Cette zone reculée du globe, au-dessus du cercle polaire, se réchauffe quatre fois plus vite que le reste de la planète. Conséquence: plus de végétation pouvant brûler et plus d’orages et donc d’éclairs allumant les feux.
Le réchauffement climatique est à l’origine d’incendies de plus en plus importants en Sibérie arctique, et ceux-ci menacent de libérer dans l’atmosphère, dans les dizaines d’années à venir, d’énormes quantités de carbone jusqu’ici emprisonnées dans les sols, a alerté une nouvelle étude ce jeudi.
Les chercheurs craignent en effet qu’un seuil ne soit bientôt atteint, au-delà duquel de petites hausses de températures provoqueront une augmentation exponentielle des feux dans cette région.
En deux ans seulement, en 2019 et 2020, les incendies dans cette zone reculée du globe ont ravagé une surface équivalente à près de la moitié de celle brûlée ces 40 dernières années, a révélé cette étude publiée dans la revue Science.
Et ils ont relâché quelque 150 millions de tonnes de carbone dans l’atmosphère, selon les estimations des chercheurs, contribuant ainsi eux-même en retour au réchauffement climatique, dans un véritable cercle vicieux.
Vers un “point de rupture”
L’Arctique, au-dessus du cercle polaire, se réchauffe quatre fois plus vite que le reste de la planète.
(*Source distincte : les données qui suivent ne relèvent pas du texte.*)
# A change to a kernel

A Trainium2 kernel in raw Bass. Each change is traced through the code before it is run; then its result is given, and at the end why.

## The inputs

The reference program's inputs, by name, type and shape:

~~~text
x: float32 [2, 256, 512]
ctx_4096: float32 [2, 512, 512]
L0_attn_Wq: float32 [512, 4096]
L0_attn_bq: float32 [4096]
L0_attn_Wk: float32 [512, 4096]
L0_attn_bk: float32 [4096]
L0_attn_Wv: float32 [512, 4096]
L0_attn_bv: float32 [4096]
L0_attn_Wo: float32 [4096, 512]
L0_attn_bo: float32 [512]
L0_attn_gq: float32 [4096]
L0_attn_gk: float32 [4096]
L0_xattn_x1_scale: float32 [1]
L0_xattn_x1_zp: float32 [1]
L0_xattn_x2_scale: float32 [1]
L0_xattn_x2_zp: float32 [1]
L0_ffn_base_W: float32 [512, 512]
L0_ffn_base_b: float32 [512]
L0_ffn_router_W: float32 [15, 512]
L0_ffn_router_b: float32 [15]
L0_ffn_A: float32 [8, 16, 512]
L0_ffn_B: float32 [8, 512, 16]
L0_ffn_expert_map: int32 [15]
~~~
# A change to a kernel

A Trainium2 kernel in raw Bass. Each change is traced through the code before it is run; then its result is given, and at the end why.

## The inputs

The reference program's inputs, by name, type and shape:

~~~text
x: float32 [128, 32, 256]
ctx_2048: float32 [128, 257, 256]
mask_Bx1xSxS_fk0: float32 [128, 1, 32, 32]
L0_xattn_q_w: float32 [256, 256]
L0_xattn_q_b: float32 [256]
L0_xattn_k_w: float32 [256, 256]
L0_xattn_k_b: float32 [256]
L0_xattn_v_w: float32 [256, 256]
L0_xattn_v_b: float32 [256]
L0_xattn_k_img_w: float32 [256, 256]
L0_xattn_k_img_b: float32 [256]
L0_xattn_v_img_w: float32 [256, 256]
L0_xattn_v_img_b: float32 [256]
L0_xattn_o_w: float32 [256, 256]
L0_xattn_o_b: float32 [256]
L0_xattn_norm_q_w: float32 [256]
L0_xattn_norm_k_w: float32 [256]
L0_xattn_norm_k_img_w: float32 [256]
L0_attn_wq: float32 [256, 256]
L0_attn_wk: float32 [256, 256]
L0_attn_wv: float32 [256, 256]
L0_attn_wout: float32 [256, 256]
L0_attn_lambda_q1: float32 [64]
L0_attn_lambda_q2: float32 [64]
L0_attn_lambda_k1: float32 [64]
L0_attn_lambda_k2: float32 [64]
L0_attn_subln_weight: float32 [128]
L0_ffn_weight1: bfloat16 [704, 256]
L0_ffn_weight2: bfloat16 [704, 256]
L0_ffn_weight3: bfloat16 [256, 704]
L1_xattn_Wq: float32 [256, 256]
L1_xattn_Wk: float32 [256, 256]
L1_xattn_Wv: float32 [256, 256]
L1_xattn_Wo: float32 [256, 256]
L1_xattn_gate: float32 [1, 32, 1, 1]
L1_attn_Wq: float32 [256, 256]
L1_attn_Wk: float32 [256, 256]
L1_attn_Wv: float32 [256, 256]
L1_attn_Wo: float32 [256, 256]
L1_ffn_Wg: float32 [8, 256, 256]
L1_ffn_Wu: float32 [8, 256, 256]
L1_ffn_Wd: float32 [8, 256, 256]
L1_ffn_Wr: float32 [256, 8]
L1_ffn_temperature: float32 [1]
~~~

“C’est cette amplification climatique qui cause une activité anormale des feux”, a déclaré David Gaveau, l’un des auteurs de ces travaux.
Les chercheurs se sont concentrés sur une zone faisant cinq fois et demie la France, en observant grâce à des images satellites les surfaces brûlées chaque année entre 1982 et 2020.
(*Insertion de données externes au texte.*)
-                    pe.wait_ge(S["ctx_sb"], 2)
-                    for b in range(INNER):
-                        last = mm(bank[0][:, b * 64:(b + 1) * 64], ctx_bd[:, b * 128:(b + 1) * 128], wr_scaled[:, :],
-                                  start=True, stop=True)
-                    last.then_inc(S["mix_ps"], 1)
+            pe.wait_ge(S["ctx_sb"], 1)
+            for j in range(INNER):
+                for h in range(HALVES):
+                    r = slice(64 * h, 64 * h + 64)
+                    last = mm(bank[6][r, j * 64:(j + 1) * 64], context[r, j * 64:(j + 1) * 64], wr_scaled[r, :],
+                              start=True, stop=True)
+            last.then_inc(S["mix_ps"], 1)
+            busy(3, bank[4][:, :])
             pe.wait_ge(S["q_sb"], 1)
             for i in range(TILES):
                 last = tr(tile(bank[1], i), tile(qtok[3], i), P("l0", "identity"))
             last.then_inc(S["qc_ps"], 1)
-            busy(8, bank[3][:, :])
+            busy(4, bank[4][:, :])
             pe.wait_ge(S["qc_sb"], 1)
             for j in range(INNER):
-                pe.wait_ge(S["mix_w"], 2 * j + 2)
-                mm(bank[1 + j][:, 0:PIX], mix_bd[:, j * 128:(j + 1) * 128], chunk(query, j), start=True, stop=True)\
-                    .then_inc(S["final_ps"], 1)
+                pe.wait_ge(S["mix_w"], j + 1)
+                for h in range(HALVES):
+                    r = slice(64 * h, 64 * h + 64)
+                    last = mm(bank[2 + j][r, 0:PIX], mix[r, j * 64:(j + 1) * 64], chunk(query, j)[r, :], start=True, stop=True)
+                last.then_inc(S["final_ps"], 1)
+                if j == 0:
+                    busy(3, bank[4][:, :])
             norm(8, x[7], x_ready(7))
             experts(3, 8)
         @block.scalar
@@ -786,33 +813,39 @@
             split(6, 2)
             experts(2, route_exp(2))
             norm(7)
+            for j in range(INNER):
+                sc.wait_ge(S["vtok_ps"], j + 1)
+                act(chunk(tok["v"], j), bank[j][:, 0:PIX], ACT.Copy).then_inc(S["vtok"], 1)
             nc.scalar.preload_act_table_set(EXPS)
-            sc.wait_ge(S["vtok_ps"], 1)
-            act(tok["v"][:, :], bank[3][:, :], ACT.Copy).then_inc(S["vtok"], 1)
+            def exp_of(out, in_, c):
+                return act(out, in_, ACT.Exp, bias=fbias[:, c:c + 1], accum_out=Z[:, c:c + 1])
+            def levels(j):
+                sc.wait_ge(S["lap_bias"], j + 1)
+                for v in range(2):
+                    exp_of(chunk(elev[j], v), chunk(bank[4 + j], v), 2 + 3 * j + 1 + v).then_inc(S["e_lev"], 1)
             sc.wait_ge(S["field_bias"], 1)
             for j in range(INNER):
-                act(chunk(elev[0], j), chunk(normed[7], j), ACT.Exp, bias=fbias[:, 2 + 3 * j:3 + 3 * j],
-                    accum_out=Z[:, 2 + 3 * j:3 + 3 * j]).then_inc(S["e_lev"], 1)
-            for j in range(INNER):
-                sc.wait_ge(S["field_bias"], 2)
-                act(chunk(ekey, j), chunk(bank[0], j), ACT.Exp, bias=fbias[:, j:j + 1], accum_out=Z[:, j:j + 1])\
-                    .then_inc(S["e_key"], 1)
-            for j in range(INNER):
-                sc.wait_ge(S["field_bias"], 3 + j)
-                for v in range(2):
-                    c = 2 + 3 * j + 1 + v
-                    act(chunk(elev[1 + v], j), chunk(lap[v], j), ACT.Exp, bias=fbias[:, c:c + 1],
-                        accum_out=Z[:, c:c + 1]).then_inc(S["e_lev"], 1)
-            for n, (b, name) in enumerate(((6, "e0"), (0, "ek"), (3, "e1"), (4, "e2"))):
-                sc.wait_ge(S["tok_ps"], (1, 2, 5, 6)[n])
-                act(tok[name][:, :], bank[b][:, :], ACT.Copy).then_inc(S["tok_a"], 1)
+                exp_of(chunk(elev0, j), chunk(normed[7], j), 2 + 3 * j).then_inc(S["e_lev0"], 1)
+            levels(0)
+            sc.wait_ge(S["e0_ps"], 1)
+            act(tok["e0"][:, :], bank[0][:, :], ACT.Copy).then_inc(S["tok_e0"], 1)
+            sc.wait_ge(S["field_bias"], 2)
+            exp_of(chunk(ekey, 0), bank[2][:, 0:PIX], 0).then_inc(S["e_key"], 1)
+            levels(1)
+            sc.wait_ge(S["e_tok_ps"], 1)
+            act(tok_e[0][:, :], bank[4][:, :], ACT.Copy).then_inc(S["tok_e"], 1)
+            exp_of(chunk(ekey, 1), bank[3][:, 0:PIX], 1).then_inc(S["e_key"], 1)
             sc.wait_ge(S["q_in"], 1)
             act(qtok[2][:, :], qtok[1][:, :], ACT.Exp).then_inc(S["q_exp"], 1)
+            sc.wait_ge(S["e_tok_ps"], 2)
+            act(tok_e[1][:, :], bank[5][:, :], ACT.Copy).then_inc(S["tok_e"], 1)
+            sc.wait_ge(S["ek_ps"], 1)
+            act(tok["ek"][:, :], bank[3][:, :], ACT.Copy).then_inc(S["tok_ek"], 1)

En 2020, plus de 2,5 millions d’hectares ont été ravagés par les flammes, ont-ils constaté, relâchant en équivalent de CO2 la quantité émise par l’Espagne en une année. Or cette année-là, l’été sibérien était en moyenne trois fois plus chaud qu’en 1980. La ville russe de Verkhoïansk avait enregistré en juin 38°C, le record pour l’Arctique.
La température moyenne de l’air en été (juin à août) n’a dépassé les 10°C que quatre fois sur la période étudiée: en 2001, puis 2018, 2019 et 2020. Or, il s’agissait des quatre années avec le plus de feux.
Les chercheurs craignent que ce seuil de 10°C ne marque un “point de rupture”, qui sera dépassé de plus en plus souvent, a expliqué David Gaveau. “Le système s’emballe, et pour une petite augmentation de degrés au-delà de 10°C, tout d’un coup, on a beaucoup de feux.”
La qualité des sols se dégrade
Ces régions de Sibérie, en Russie, sont pour beaucoup des tourbières, des zones marécageuses pouvant être recouvertes de toundra, et elles absorbent le carbone. Les incendies ont ainsi pour effet de le relâcher dans l’atmosphère sous forme de CO2.
Les feux endommagent aussi le pergélisol – sol gelé en permanence, ou permafrost en anglais -, qui relâche alors dans l’atmosphère encore davantage de carbone, parfois pris dans la glace depuis des siècles voire des millénaires.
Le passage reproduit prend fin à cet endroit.